多年来,已经开发出几种针对转移性EGFR突变NSCLC中EGFR突变的TKIs。第一代TKIs吉非替尼和厄洛替尼在伴有EGFR常见激活突变的NSCLC患者中,与化疗相比显示出显著更长的PFS。随后,第二代TKIs阿法替尼和达可替尼与第一代TKIs相比,报告了更好的生存期。最后,第三代TKI奥希替尼最初被批准用于在EGFR TKI治疗期间或之后发生EGFR T790M突变的患者,因为它与化疗相比在生存期方面具有优势,然后被用作未接受过治疗患者的一线治疗,与第一代TKIs相比在生存期方面具有统计学意义的获益(表1)。
表1
基于在转移性疾病中报告的结果,奥希替尼已经在疾病的早期阶段进行了研究,也证实了它在这些阶段对生存期的显著影响,并成为国际指南中的新治疗标准。
研究者回顾了奥希替尼作为完全切除的EGFR突变NSCLC的辅助治疗、局部晚期疾病同步放化疗后的维持治疗以及新辅助治疗中的术前治疗的科学证据和临床影响。此外,研究者讨论了与奥希替尼治疗管理相关的未解决问题,包括在治疗期间可能出现的耐药机制(图1)。这些机制可以是内在的或获得性的,后者可分为EGFR依赖性(或靶内)和EGFR非依赖性(或脱靶)。通过组织重新活检或液体活检准确检测这些机制,使我们能够确定最佳治疗选择,并为每位患者定制治疗方案。
图1
奥希替尼用于辅助治疗
约30%的NSCLC病例在确诊时可切除。多年来,对于病理分期为IIB和III期(根据TNM第8版)的患者,手术后化疗是指南推荐的唯一术后治疗方法,而对于IIA期(T ≥ 4 cm)的患者,化疗仅作为可考虑的治疗手段。然而,无病生存期(DFS)和OS方面生存获益有限,5年生存率估计为4%-5%。近年来,免疫疗法和奥希替尼分别应用于EGFR野生型和突变型患者,辅助治疗发生了彻底变革。奥希替尼已被批准用于术后II至IIIA期EGFR突变患者的辅助治疗。

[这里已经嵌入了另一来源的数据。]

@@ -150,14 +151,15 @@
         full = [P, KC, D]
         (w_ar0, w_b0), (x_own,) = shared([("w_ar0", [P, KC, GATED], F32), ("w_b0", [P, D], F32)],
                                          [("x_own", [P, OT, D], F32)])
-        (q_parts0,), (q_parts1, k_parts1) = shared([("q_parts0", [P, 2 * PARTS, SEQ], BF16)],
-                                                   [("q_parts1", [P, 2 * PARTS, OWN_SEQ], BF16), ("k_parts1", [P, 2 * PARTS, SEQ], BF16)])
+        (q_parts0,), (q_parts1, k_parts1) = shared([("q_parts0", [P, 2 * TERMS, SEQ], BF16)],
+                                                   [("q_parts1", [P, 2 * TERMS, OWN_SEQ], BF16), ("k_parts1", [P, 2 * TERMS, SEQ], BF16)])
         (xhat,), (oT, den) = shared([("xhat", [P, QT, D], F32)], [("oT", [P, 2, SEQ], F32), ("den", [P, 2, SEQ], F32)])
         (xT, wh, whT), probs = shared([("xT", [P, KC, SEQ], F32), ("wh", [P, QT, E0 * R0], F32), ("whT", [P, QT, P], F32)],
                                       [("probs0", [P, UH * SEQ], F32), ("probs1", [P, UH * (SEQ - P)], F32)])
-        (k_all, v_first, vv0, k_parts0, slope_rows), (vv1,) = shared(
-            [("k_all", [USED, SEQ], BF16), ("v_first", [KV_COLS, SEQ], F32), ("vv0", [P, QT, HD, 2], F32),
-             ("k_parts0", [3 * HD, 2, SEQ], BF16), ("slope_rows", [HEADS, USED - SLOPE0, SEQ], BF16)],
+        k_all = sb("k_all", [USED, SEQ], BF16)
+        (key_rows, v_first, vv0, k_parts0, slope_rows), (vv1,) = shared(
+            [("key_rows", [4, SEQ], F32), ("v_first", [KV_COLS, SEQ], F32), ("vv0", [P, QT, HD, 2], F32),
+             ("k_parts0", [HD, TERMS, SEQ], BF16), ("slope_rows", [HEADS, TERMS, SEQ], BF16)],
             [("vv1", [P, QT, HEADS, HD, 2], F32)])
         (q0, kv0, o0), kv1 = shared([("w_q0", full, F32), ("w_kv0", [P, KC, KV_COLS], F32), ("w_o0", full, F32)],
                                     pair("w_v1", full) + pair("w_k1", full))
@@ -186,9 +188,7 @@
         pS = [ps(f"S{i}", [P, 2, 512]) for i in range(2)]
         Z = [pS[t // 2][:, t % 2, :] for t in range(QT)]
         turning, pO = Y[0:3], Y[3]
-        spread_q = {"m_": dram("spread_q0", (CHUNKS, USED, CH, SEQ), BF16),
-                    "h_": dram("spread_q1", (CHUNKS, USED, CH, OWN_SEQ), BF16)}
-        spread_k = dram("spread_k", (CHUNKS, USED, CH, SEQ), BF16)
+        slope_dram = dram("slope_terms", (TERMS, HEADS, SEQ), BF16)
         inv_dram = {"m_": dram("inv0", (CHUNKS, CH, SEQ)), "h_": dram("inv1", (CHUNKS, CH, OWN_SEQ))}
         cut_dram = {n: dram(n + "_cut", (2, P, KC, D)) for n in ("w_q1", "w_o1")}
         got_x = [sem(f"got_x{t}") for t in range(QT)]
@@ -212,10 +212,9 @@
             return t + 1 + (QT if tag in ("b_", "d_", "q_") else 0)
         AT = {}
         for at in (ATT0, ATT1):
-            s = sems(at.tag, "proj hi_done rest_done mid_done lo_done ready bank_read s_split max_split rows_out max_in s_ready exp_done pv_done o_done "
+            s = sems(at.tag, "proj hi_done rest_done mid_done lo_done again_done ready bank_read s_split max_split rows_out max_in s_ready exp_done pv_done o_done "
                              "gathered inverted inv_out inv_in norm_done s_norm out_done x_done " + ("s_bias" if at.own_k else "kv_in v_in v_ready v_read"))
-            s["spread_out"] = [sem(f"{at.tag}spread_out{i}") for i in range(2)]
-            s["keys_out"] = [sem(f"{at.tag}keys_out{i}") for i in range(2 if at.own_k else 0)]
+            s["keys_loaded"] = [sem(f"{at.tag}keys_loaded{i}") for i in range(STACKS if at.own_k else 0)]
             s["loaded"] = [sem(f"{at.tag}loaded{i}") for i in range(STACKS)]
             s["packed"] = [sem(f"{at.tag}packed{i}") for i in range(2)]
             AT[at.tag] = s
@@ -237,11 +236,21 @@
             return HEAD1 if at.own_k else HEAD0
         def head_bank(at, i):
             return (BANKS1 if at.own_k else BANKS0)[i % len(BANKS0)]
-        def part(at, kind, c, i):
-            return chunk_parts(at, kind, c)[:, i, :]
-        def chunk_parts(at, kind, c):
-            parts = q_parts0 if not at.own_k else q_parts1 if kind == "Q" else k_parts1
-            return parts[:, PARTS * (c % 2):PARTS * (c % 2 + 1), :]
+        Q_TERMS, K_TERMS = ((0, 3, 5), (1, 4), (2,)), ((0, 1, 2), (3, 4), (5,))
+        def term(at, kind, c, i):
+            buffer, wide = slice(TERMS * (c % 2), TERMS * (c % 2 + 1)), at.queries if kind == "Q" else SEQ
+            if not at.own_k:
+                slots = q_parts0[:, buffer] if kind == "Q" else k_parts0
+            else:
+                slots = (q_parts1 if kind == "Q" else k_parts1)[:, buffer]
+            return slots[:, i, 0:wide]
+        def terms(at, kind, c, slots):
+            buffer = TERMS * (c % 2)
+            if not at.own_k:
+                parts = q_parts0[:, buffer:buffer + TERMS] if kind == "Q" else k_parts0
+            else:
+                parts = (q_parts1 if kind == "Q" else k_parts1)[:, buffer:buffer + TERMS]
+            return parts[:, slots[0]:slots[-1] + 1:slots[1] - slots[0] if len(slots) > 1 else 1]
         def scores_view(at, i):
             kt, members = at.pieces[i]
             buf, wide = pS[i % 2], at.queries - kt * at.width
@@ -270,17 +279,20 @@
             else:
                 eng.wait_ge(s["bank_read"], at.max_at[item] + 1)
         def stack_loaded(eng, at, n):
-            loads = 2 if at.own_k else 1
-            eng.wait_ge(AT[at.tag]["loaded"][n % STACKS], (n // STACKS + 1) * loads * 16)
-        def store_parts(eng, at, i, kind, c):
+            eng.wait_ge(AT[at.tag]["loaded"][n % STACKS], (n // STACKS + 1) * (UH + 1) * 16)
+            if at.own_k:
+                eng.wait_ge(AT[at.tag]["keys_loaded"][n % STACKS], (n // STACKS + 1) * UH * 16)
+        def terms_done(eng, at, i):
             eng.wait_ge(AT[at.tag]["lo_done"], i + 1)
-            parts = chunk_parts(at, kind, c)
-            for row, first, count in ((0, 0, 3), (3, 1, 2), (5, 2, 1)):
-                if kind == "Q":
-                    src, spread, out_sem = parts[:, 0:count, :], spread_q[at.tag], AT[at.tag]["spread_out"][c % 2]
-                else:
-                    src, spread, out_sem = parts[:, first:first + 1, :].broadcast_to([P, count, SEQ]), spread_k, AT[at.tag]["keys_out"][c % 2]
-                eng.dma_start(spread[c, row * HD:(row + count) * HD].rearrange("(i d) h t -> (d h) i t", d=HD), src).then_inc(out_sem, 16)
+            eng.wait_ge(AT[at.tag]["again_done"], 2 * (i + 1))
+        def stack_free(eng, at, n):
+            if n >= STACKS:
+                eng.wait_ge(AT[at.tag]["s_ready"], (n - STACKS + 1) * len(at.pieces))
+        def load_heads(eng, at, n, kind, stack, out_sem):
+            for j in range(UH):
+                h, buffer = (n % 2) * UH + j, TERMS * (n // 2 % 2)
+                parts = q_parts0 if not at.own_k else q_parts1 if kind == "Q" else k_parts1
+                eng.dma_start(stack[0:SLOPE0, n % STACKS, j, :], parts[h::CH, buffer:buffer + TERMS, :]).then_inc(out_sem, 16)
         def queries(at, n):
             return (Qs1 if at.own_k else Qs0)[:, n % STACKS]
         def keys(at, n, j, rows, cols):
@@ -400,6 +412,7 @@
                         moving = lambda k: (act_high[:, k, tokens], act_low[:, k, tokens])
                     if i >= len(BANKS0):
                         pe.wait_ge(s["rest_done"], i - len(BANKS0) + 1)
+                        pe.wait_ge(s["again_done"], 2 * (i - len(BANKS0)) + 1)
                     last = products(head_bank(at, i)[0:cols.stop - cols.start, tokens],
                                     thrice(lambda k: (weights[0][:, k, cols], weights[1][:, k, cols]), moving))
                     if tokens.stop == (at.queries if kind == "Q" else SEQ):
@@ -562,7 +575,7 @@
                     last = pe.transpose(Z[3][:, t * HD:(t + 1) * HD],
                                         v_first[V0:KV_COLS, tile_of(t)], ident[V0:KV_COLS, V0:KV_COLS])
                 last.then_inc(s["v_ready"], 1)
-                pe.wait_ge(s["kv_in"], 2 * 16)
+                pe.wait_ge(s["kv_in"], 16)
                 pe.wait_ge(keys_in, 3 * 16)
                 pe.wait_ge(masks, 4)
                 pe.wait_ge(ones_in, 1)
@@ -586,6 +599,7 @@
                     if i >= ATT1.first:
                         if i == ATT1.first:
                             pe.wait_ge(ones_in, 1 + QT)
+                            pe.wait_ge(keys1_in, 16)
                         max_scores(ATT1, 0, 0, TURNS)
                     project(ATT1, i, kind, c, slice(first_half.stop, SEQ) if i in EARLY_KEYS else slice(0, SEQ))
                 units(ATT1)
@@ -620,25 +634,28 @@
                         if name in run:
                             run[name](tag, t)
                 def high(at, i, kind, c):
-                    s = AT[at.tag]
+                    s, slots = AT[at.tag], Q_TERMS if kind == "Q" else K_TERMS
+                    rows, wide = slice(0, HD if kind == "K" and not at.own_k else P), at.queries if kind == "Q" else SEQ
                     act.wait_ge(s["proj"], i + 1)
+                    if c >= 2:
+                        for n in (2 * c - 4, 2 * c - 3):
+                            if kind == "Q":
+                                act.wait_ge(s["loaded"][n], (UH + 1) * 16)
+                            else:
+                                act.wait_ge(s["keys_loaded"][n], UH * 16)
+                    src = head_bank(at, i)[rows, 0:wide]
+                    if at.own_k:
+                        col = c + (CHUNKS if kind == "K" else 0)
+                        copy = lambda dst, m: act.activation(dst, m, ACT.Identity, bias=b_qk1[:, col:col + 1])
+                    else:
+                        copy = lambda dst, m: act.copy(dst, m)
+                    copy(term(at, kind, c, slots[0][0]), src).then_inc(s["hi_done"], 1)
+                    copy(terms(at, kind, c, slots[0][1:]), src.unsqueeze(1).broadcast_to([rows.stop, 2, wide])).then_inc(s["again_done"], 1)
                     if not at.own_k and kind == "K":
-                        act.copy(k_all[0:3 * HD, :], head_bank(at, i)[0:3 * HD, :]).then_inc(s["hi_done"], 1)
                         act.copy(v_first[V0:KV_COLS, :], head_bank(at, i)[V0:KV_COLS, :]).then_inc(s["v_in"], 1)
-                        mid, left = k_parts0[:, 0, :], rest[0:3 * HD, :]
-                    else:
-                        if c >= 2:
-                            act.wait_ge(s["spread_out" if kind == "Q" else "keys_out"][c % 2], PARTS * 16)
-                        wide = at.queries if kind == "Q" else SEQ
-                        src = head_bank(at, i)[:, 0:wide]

ADAURA研究是一项3期、双盲、安慰剂对照的国际试验,该试验将完全切除的伴有常见EGFR突变的NSCLC患者按1:1的比例随机分配,接受口服奥希替尼(剂量为80毫克,每日一次)或安慰剂治疗,为期3年,患者之前接受或未接受辅助化疗。患者根据疾病分期(IB、II或IIIA期)、EGFR突变状态(19号外显子缺失或L858R)和种族(亚洲或非亚洲)进行分层。主要终点和次要终点见表2。从2015年11月至2019年2月,共纳入682例患者:339例接受奥希替尼治疗,343例接受安慰剂治疗。两组患者的基线特征良好平衡。在奥希替尼组中,大多数患者为女性(68%)、亚洲人(64%)和从不吸烟者(68%),中位年龄为64岁,腺癌患者占96%;术后分期为IB、II和IIIA期的患者分别占32%、34%和35%;60%的患者淋巴结阳性并接受了辅助化疗。在2020年1月的数据截止时,中位随访22.1个月后,该研究达到了主要终点,II至IIIA期患者中,奥希替尼组的DFS明显长于接受安慰剂的患者(HR为0.17;96.06%CI为0.11-0.26;p < 0.001)。奥希替尼组的中位DFS未达到(95% CI,38.8-未达到(NR)),而安慰剂组为19.6个月(95% CI,16.6-24.5)。在总体人群中也观察到DFS方面的获益(HR 0.20;99.12% CI,0.14-0.30;p < 0.001),并且在所有亚组患者中,无论分期和之前是否使用化疗,均有获益。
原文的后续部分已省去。